Remember the first day of school? It was a momentous thing. I was four and a half, dressed up in my best denim suit which matched my brother’s, and wearing remarkable tan-coloured semi-platform shoes. It was the 70’s. My friend from up the road came and took part in what was to become an annual tradition, the taking of photos of new haircuts and feet about to get blisters after the summer holidays of running through grass barefoot. It wasn’t a bad day, and I was allowed to take my teddy; he helped. But I never got over that tension of starting something new.

It came back throughout school, especially since we moved quite a bit, and also when we emigrated from the UK to South Africa in 1981. A new country. The feeling of being out of your depth is both tantalising and terrifying- you have no frame of reference other than what you have already experienced, and sometimes it isn’t enough. It happened with first girlfriends and job interviews. It happened with first TV interviews and radio spots. It happened with travelling and parenthood.
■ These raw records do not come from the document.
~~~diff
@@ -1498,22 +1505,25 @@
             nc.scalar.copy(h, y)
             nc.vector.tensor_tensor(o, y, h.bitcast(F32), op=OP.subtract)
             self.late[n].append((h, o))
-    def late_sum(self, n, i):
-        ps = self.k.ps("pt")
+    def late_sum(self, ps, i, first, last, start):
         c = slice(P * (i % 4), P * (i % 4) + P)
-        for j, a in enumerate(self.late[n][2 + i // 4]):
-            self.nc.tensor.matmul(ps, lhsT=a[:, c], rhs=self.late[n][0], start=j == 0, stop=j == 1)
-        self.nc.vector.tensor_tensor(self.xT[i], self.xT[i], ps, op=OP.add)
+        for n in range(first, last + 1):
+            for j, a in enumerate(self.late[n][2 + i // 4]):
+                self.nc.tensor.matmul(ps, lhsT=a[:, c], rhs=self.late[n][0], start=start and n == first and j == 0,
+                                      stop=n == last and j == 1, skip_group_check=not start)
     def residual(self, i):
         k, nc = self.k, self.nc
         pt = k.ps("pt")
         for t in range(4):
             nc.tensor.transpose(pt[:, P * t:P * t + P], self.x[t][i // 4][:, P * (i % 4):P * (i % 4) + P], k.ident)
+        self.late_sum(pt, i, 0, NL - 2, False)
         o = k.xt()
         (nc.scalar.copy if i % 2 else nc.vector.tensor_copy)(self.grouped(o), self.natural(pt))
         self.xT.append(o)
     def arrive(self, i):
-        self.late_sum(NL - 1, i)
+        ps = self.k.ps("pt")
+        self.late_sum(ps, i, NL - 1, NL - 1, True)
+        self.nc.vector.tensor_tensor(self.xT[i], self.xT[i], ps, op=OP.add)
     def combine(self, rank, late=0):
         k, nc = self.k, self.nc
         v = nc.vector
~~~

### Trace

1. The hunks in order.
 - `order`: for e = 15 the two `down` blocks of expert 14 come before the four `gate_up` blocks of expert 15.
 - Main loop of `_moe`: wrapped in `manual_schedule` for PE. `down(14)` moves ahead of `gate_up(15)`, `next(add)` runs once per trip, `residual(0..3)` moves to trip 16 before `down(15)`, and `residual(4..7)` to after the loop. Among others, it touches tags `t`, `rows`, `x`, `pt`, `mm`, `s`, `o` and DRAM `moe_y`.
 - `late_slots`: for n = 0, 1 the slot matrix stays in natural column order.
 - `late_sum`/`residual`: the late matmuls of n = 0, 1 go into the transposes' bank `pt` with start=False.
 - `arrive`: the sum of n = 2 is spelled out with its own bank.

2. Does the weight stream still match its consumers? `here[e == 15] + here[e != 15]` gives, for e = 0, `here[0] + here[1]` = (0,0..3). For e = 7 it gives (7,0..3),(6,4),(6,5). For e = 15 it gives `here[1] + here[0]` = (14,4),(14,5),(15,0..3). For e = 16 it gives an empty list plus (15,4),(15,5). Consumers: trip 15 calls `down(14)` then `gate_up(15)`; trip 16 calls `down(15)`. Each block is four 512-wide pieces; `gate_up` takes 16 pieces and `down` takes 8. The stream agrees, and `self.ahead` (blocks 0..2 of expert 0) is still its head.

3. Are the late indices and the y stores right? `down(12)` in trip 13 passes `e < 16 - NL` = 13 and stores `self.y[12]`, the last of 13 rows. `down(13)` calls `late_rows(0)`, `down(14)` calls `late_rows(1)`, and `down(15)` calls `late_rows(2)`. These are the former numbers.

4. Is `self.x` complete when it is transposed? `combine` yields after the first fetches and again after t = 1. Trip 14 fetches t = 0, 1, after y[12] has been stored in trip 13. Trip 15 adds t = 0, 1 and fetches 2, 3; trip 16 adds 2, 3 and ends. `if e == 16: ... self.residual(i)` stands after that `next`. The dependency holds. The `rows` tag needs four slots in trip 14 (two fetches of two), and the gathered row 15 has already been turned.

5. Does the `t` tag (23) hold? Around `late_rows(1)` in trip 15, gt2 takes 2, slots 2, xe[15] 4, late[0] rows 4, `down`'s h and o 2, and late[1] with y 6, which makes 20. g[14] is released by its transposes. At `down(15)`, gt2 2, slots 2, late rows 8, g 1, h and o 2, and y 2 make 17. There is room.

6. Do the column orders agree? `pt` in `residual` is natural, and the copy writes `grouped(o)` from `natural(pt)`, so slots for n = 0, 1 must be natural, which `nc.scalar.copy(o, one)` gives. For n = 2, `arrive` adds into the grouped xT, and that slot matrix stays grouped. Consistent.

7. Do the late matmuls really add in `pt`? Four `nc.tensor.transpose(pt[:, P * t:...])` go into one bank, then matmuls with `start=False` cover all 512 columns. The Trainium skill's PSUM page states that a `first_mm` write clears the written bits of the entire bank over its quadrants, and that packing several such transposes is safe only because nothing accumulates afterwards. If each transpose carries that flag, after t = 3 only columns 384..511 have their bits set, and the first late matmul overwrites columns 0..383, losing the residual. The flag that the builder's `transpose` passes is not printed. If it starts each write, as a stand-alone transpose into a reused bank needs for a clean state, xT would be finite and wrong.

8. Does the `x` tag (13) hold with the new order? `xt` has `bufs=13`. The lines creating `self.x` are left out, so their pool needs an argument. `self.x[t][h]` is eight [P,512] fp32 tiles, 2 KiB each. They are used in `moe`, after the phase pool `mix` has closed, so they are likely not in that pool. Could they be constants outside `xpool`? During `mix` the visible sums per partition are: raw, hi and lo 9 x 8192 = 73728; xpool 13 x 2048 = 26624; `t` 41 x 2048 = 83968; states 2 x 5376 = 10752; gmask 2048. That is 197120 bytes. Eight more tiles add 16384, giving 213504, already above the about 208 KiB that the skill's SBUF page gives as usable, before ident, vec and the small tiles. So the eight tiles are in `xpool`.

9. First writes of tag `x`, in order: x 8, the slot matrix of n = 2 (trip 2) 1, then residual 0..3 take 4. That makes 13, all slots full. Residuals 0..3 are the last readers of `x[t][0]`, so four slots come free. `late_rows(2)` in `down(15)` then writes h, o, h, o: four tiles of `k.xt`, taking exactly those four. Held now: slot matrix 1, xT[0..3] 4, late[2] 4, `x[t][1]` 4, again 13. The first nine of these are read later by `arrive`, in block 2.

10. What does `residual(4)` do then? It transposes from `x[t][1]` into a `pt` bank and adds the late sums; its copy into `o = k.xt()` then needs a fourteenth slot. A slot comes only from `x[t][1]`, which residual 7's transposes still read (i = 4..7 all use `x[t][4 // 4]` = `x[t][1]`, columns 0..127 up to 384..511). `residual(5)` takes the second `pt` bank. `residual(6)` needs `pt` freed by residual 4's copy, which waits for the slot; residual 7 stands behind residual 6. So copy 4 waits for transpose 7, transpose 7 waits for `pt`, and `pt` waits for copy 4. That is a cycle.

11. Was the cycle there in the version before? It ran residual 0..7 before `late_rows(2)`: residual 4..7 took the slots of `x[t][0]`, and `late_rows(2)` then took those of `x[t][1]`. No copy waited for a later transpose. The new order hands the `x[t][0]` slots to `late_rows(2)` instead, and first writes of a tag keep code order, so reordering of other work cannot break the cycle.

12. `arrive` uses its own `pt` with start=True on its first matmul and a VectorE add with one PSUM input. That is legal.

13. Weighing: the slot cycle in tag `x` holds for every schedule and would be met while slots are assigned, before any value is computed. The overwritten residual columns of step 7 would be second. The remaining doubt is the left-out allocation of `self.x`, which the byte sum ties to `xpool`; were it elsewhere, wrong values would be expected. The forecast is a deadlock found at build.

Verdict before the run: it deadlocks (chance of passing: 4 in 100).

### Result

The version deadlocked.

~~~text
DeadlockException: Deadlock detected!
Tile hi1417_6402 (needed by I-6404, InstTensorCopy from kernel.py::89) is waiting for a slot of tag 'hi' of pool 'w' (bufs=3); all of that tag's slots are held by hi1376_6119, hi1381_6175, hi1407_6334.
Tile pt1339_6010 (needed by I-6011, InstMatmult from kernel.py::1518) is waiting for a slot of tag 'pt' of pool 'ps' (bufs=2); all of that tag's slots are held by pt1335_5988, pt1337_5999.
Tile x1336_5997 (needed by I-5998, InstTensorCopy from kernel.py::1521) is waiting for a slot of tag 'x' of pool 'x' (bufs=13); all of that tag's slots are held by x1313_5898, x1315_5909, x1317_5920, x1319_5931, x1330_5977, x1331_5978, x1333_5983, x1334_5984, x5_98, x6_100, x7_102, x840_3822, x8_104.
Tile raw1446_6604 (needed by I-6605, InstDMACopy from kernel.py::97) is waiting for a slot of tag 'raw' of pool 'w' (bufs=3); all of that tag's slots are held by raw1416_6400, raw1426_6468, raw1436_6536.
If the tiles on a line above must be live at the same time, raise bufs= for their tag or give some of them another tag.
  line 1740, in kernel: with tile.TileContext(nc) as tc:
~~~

There’s part of me that remains a small boy squinting into the sun, the camera trying to capture a moment in time. I stand there with my school satchel, hoping that the presence of Teddy Edward will somehow bring comfort, and ease the distress of shifting from one environment to the next. I’m that kid. The one about to meet new friends, and discover the esoteric wonders of writing and learning. It’s always been worth it in the end. The first step, but I realise too, that I’m not afraid of heights.
I’m afraid of plummeting*.
*I had to go and do a post-post google- two other sites with similar phrases. But not ones I've seen before. So kiss my ass, other sites :-)

Monday, November 9, 2009

Things Are Looking Up


Sometimes I am the angry indication of an accidental fire, blanketing the innocents around me.
Sometimes I am a jet stream, a memory of power, of surging to a destination.
Sometimes I am just a wisp, a series of horse tails flicking at the cool outer reaches of the atmosphere, remote.
Sometimes I am the big-bellied pregnant mother of the skies, threatening to break water over needy landscapes.
Sometimes, I am a gallery of surreal portraits, none remaining constant- I can’t stay still.
Sometimes I am the accessories drawer to the sun, my purples and pinks and oranges there to show off her beauty.
Sometimes I am a magician, with my pockets full of rainbows.
Sometimes I am an artist, my palette and my canvas full of blank promise.
Sometimes I like to lean on mountains for support- they never shift.
Sometimes I wait for the evening to descend, and in the morning, like an afterthought, I lift.
Sometimes I lift the hems of my cloak, to display my hoarded silver.
Sometimes I seem as full-bodied as the earth, and
Sometimes I am merely an echo of breath on a cool morning.
Sometimes I am as small as a man’s hand, cupped over the horizon, and
Sometimes I dominate, a shadow-parent adopting all of mankind.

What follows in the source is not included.